1、HashMap这种方式就是我们之前所说的,把状态存放在内存里。具体实现上,哈希表状态后端在内部会直接把状态当作对象(objects),保存在 Taskmanager 的 JVM 堆(heap)上。普通的状态,以及窗口中收集的数据和触发器(triggers),都会以键值对(key-value)的形式存储起来,所以底层是一个哈希表(HashMap),
这种状态后端也因此得名。
2、HashMapStateBackend 是内存计算,读写速度非常快;但是,状态的大小会受到集群可用内存的限制,如果应用的状态随着时间不停地增长,就会耗尽内存资源。而 RocksDB 是硬盘存储,所以可以根据可用的磁盘空间进行扩展,而且是唯一支持增量检查点的状态后端,所以它非常适合于超级海量状态的存储。不过由于每个状态的读写都需要做序列化/反序列化,而且可能需要直接从磁盘读取数据,这就会导致性能的降低,平均读写性能要比 HashMapStateBackend 慢一个数量级。

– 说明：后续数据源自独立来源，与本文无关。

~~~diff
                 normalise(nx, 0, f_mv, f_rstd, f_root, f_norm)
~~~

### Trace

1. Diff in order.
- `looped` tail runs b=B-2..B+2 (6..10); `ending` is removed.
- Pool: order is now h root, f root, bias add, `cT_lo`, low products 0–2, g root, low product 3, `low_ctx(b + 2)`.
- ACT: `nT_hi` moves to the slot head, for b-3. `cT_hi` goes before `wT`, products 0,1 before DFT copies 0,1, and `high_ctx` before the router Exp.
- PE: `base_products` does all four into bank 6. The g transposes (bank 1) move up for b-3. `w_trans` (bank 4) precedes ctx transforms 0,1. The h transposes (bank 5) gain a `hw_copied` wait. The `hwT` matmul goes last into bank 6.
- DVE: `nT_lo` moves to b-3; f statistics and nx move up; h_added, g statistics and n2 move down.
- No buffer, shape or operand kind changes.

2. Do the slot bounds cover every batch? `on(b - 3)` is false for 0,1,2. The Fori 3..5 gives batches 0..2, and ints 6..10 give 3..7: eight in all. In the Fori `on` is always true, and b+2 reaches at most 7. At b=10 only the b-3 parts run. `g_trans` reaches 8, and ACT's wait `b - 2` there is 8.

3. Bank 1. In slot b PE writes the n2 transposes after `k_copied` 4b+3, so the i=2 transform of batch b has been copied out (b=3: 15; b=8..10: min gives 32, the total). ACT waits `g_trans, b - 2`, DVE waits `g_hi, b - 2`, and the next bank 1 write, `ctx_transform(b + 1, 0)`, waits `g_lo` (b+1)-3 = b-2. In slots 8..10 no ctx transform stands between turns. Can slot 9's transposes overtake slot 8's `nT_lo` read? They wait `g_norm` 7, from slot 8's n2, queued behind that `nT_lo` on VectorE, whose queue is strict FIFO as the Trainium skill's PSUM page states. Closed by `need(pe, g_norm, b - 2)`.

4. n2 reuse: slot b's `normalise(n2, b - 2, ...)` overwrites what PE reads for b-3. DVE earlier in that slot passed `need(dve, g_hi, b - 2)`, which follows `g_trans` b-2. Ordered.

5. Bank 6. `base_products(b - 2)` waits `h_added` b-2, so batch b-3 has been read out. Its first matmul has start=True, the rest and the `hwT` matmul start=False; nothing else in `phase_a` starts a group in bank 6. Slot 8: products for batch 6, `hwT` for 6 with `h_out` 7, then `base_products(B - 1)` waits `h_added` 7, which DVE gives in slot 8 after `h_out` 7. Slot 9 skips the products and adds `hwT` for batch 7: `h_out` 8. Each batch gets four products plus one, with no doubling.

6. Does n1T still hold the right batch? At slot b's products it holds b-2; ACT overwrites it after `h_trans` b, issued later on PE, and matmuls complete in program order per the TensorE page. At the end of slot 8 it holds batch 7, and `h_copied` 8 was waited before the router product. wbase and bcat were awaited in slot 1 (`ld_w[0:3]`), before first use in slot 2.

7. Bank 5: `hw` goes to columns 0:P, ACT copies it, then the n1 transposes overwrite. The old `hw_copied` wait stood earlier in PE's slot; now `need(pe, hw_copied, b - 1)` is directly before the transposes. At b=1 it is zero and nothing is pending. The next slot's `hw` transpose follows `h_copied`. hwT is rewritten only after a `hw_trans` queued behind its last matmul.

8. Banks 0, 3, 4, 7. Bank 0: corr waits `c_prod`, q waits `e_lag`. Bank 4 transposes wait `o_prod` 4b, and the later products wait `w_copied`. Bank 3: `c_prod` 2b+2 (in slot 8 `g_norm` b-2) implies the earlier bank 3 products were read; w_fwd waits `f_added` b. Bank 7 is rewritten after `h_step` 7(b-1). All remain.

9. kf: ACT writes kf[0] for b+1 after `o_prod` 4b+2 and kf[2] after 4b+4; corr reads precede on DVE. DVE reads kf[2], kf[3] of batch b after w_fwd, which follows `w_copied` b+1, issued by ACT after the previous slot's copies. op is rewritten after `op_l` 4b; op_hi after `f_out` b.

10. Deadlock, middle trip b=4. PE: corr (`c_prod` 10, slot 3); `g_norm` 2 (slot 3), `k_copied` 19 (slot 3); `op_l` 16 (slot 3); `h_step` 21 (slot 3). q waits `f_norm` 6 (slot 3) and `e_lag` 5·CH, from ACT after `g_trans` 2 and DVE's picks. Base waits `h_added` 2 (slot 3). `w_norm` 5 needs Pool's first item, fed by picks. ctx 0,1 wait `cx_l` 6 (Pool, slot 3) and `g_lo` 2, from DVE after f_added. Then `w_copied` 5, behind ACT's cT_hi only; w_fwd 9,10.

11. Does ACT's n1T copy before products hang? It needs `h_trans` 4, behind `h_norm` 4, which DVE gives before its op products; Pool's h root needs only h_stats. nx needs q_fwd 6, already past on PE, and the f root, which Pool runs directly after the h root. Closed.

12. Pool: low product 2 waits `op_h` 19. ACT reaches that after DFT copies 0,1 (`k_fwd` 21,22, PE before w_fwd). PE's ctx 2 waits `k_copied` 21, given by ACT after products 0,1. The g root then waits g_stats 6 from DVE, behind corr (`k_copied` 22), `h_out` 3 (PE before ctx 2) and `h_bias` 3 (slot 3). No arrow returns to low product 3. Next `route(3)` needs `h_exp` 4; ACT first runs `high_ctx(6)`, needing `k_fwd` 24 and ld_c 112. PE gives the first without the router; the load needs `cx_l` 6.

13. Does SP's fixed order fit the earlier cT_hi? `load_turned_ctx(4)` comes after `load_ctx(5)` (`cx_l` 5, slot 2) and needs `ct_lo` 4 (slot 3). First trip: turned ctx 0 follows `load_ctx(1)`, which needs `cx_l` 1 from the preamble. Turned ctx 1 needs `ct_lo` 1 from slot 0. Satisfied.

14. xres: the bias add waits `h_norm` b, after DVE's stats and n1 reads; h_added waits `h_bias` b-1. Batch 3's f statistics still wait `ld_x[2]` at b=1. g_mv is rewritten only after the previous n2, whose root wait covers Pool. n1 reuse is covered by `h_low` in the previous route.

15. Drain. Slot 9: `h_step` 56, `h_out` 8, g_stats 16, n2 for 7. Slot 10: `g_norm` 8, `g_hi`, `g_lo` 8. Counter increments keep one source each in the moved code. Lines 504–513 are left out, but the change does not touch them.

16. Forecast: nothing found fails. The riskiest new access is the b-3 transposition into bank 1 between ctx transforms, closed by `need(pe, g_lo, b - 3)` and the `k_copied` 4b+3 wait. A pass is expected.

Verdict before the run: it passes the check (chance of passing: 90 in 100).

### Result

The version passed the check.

到此为止,我们StreamExecutionEnvironment的构建就已经完成了,接下来将进入算子的构建环节。
2.2、算子的构建
在看代码之前,我们先来聊几个概念,也就是算子的转化过程。
我们在算子内写的计算逻辑是一个Function,而算子的工作就是将这个Function封装为一个StreamOperator,最终StreamOperator也将被封装为一个Transformation,然后加入到env的Transformation的集合中,总结来说关系是这样: Function => StreamOperator => Transformation。中间还涉及到一个对象是DataStream,我们可以把DataStream看做是Function的载体,作为不同算子之间连接的桥梁。
接下来我们来看代码,在StreamExecutionEnvironment构建完成之后,我们要开始进行Source的构建,正如代码中的:
env.readTextFile(input)
这个readTextFile也是一个算子,我们以他为例来看看算子内部所做的工作,我们点进这个readTextFile方法,来到这里:
public DataStreamSource<String> readTextFile(String filePath, String charsetName) {
Preconditions.checkArgument(
!StringUtils.isNullOrWhitespaceOnly(filePath),
"The file path must not be null or blank.");
TextInputFormat format = new TextInputFormat(new Path(filePath));
format.setFilesFilter(FilePathFilter.createDefaultFilter());
TypeInformation<String> typeInfo = BasicTypeInfo.STRING_TYPE_INFO;
format.setCharsetName(charsetName);
// TODO
return readFile(format, filePath, FileProcessingMode.PROCESS_ONCE, -1, typeInfo);
}
我们继续看readFile方法:
@PublicEvolving
public <OUT> DataStreamSource<OUT> readFile(
FileInputFormat<OUT> inputFormat,
String filePath,
FileProcessingMode watchType,
long interval,
TypeInformation<OUT> typeInformation) {
Preconditions.checkNotNull(inputFormat, "InputFormat must not be null.");
Preconditions.checkArgument(
!StringUtils.isNullOrWhitespaceOnly(filePath),
"The file path must not be null or blank.");
inputFormat.setFilePath(filePath);
// TODO
return createFileInput(
inputFormat, typeInformation, "Custom File Source", watchType, interval);
}
再进入createFileInput方法:
private <OUT> DataStreamSource<OUT> createFileInput(
FileInputFormat<OUT> inputFormat,
TypeInformation<OUT> typeInfo,
String sourceName,
FileProcessingMode monitoringMode,
long interval) {
Preconditions.checkNotNull(inputFormat, "Unspecified file input format.");
Preconditions.checkNotNull(typeInfo, "Unspecified output type information.");
Preconditions.checkNotNull(sourceName, "Unspecified name for the source.");
Preconditions.checkNotNull(monitoringMode, "Unspecified monitoring mode.");
Preconditions.checkArgument(
monitoringMode.equals(FileProcessingMode.PROCESS_ONCE)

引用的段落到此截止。